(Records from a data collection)
*** Begin section ***
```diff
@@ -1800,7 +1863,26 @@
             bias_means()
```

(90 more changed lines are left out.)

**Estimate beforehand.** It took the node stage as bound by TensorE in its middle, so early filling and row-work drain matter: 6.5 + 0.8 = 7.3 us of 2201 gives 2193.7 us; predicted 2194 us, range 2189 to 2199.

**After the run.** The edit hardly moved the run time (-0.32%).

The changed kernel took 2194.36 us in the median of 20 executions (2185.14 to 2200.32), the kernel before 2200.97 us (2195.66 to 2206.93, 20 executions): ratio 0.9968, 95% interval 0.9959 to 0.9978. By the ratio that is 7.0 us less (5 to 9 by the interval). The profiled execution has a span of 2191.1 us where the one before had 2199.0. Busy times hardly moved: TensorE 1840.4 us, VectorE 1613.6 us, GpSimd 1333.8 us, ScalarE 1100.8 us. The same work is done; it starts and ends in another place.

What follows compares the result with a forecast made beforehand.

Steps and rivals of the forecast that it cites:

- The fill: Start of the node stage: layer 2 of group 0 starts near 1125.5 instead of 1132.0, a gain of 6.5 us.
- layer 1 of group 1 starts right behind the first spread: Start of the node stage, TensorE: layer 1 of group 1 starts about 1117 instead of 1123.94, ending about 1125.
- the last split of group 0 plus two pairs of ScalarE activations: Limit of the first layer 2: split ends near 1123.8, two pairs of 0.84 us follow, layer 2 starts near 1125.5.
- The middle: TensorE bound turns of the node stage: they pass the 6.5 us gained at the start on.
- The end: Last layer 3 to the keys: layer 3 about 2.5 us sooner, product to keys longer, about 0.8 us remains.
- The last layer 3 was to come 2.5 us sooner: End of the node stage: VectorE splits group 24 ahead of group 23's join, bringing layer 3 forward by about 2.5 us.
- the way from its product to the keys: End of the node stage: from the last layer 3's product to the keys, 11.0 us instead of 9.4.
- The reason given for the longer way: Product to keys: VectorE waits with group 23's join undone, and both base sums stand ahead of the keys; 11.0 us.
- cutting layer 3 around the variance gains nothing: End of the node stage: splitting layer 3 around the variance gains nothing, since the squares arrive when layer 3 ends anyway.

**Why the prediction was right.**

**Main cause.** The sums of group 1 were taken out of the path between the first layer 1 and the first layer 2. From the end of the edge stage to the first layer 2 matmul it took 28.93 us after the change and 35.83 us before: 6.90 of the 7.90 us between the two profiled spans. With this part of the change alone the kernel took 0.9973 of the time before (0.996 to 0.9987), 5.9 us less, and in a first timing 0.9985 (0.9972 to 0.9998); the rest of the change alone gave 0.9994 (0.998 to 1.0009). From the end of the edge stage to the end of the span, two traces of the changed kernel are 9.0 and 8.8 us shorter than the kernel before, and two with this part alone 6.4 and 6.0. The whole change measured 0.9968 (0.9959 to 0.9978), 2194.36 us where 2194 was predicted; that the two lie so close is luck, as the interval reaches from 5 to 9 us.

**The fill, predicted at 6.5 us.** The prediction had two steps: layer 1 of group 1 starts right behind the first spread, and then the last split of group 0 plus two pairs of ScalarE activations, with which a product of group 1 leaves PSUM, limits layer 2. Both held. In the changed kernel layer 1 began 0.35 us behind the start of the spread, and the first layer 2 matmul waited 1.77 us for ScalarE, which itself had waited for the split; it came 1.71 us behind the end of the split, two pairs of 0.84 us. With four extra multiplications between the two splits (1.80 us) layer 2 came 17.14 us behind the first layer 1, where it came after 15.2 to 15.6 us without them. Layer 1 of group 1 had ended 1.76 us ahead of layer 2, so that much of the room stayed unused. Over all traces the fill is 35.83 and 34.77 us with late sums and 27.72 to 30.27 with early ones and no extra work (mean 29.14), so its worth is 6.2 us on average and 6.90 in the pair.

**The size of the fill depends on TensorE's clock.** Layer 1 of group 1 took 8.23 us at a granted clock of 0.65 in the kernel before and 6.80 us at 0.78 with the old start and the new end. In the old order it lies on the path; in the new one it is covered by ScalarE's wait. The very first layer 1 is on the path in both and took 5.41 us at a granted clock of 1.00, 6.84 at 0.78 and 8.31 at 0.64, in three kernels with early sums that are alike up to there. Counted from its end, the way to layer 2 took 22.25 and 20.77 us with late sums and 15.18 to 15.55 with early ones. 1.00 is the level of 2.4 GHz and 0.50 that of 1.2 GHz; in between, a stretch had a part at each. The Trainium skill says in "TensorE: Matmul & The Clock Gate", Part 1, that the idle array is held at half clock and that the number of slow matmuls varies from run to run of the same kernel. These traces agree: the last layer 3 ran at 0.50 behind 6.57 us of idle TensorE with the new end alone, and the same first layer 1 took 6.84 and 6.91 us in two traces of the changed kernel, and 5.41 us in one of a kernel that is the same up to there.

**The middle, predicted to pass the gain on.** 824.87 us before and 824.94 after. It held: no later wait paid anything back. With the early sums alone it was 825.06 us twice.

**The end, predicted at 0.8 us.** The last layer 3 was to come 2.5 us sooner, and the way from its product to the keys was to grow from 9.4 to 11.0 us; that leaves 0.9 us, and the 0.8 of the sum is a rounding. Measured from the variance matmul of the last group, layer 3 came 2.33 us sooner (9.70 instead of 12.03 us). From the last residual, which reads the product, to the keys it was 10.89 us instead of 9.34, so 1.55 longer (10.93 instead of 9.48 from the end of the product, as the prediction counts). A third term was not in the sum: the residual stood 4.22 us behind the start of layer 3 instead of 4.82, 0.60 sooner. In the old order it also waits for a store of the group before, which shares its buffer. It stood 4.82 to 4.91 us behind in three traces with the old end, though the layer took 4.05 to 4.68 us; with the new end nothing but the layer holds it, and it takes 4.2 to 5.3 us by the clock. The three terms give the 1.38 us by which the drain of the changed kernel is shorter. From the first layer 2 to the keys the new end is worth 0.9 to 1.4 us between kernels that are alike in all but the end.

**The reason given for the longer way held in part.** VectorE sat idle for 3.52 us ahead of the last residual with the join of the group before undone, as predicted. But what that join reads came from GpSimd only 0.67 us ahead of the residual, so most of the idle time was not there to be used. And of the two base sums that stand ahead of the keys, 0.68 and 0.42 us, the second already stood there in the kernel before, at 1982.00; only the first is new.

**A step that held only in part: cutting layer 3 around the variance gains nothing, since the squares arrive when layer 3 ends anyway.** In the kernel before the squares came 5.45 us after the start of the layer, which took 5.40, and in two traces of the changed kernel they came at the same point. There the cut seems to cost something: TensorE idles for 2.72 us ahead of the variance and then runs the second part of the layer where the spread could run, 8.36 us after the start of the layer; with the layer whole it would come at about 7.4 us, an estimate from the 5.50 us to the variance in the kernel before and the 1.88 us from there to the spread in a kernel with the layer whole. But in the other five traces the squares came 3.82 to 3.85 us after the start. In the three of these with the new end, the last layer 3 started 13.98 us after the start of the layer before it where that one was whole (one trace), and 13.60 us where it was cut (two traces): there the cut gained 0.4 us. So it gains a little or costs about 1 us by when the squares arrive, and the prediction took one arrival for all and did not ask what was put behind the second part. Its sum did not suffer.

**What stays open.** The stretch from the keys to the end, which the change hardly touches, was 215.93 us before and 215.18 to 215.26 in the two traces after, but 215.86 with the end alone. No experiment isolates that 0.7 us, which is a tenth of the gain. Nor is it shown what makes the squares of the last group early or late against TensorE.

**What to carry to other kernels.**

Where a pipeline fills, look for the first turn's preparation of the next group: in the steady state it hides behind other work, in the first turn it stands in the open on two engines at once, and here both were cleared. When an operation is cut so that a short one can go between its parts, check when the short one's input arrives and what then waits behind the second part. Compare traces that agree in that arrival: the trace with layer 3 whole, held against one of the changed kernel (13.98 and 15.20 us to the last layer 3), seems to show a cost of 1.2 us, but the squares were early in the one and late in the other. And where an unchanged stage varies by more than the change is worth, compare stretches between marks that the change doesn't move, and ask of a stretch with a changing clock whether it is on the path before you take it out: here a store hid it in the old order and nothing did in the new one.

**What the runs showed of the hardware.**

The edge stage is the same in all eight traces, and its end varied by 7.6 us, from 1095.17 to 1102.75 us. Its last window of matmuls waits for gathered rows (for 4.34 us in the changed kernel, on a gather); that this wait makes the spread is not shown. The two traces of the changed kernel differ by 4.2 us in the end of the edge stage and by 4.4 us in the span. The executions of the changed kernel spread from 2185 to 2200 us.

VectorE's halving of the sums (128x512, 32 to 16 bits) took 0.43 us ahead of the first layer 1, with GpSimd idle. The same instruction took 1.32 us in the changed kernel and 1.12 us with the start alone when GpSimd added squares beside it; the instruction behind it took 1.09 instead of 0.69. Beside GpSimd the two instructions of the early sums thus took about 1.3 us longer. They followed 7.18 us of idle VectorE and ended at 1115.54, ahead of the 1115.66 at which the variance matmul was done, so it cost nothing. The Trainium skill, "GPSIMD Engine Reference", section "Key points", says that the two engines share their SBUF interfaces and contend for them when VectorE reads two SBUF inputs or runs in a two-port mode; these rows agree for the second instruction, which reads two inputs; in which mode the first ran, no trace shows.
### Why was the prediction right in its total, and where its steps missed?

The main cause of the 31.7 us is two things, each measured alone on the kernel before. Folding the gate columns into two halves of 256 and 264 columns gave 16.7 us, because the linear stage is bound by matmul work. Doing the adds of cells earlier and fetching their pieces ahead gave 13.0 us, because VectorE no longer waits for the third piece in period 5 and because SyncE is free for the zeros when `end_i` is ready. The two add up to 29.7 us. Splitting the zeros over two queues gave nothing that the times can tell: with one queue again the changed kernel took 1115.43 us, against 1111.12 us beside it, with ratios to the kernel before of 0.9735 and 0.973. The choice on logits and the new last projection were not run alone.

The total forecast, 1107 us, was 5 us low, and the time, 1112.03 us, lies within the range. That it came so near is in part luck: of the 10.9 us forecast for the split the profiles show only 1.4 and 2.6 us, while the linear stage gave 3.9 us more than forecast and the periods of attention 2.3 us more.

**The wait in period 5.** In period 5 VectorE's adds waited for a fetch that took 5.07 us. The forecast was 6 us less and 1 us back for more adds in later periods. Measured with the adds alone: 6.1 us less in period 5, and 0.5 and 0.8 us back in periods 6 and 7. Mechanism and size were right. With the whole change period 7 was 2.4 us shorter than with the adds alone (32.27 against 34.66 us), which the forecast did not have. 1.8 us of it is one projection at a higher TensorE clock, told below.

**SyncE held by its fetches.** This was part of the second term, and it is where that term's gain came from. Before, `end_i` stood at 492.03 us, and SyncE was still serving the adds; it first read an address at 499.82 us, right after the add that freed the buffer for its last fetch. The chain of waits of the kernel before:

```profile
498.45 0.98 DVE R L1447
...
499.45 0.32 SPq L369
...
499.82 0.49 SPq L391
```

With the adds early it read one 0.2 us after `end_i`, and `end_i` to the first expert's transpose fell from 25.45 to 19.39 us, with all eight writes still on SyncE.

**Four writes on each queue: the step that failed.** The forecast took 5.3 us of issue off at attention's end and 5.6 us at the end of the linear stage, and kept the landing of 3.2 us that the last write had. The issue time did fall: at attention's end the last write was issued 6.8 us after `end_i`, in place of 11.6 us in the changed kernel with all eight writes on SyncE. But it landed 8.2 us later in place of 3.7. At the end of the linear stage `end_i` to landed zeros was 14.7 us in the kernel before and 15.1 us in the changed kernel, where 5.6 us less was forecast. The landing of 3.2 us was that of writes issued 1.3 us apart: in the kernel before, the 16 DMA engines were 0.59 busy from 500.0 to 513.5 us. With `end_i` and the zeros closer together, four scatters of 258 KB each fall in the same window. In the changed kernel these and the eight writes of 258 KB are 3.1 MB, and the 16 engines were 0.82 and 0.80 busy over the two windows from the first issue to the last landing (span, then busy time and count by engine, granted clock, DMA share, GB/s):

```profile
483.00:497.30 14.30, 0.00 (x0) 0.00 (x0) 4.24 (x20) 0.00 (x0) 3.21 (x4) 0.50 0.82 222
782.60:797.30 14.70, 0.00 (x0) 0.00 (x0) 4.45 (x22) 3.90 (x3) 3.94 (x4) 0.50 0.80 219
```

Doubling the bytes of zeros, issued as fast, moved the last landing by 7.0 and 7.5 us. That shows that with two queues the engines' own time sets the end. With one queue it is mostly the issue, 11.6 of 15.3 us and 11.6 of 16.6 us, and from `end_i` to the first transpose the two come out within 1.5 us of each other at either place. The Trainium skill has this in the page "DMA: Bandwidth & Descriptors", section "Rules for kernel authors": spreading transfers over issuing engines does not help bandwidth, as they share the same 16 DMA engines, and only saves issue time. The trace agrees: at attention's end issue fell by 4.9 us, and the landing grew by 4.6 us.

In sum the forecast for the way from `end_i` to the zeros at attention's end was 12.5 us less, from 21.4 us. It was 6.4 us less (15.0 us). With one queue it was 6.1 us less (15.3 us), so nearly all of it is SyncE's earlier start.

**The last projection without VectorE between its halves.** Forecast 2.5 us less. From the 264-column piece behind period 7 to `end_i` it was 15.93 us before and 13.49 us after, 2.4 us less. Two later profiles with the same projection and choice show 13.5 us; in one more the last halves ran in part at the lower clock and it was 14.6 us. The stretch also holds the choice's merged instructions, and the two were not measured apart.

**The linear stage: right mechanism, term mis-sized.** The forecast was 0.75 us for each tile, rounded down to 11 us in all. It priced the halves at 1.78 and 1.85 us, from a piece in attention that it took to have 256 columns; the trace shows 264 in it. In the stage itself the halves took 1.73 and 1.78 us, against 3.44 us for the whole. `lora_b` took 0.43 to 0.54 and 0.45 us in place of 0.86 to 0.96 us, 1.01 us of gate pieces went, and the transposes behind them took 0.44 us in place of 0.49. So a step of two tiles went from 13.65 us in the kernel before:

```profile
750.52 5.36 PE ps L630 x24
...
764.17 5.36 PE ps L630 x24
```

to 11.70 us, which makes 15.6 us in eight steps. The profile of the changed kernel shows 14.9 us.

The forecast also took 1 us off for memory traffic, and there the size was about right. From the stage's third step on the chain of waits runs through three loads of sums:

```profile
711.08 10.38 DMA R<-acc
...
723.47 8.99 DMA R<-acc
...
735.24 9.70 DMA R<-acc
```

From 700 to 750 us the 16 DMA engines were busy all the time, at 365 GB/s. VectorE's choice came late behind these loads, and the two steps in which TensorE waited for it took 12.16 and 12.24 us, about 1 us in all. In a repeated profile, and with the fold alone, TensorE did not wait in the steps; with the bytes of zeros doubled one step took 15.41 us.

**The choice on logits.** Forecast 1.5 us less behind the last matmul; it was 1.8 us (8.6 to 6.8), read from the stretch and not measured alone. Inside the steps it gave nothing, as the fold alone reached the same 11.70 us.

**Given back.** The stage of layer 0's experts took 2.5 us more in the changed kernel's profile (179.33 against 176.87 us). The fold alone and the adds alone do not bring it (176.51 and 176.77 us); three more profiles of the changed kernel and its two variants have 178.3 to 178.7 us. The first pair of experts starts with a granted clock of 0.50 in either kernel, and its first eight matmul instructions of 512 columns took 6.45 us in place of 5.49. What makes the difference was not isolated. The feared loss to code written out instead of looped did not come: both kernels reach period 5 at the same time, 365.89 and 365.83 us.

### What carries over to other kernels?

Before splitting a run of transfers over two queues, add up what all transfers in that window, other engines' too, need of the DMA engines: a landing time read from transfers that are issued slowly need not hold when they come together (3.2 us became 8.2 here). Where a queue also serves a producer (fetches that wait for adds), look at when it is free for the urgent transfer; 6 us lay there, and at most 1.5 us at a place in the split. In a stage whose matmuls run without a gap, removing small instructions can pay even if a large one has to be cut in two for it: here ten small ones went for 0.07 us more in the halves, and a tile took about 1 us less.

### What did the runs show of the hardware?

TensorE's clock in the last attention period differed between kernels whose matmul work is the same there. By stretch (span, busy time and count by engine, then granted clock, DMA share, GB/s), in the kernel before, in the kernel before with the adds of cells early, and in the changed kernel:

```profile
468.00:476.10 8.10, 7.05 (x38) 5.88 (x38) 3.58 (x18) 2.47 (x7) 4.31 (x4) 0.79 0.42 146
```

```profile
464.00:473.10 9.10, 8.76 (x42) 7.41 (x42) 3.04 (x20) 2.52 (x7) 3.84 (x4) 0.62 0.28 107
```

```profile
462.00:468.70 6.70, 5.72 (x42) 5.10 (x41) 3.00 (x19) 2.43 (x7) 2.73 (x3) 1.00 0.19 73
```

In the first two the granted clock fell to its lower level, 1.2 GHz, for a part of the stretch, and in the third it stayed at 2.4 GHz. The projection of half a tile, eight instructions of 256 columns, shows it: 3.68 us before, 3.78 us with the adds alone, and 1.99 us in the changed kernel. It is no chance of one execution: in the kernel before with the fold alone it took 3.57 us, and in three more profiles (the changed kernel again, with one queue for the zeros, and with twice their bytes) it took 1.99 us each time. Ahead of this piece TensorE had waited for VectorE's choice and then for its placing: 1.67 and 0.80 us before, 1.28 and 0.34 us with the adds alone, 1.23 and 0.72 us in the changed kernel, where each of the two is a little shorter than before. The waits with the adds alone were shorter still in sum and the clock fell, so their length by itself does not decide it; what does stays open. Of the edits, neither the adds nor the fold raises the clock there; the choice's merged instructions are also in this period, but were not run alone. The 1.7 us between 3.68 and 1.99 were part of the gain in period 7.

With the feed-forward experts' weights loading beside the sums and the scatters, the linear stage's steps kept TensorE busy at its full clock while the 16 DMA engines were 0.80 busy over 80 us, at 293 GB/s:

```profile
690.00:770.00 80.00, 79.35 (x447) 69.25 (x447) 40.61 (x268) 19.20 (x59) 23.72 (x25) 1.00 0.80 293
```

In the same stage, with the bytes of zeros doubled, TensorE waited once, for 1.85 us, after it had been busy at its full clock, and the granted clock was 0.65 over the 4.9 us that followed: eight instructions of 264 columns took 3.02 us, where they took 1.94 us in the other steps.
*** End section ***
▶ _Task to complete_:
Within the data above, the span starting at the line containing "late against TensorE." and ending at the line containing "of the hardware.**" is to be retyped exactly, with no other lines.

▶ _Exercise result_:
**What stays open.** The stretch from the keys to the end, which the change hardly touches, was 215.93 us before and 215.18 to 215.26 in the two traces after, but 215.86 with the end alone. No experiment isolates that 0.7 us, which is a tenth of the gain. Nor is it shown what makes the squares of the last group early or late against TensorE.

**What to carry to other kernels.**

Where a pipeline fills, look for the first turn's preparation of the next group: in the steady state it hides behind other work, in the first turn it stands in the open on two engines at once, and here both were cleared. When an operation is cut so that a short one can go between its parts, check when the short one's input arrives and what then waits behind the second part. Compare traces that agree in that arrival: the trace with layer 3 whole, held against one of the changed kernel (13.98 and 15.20 us to the last layer 3), seems to show a cost of 1.2 us, but the squares were early in the one and late in the other. And where an unchanged stage varies by more than the change is worth, compare stretches between marks that the change doesn't move, and ask of a stretch with a changing clock whether it is on the path before you take it out: here a store hid it in the old order and nothing did in the new one.

**What the runs showed of the hardware.**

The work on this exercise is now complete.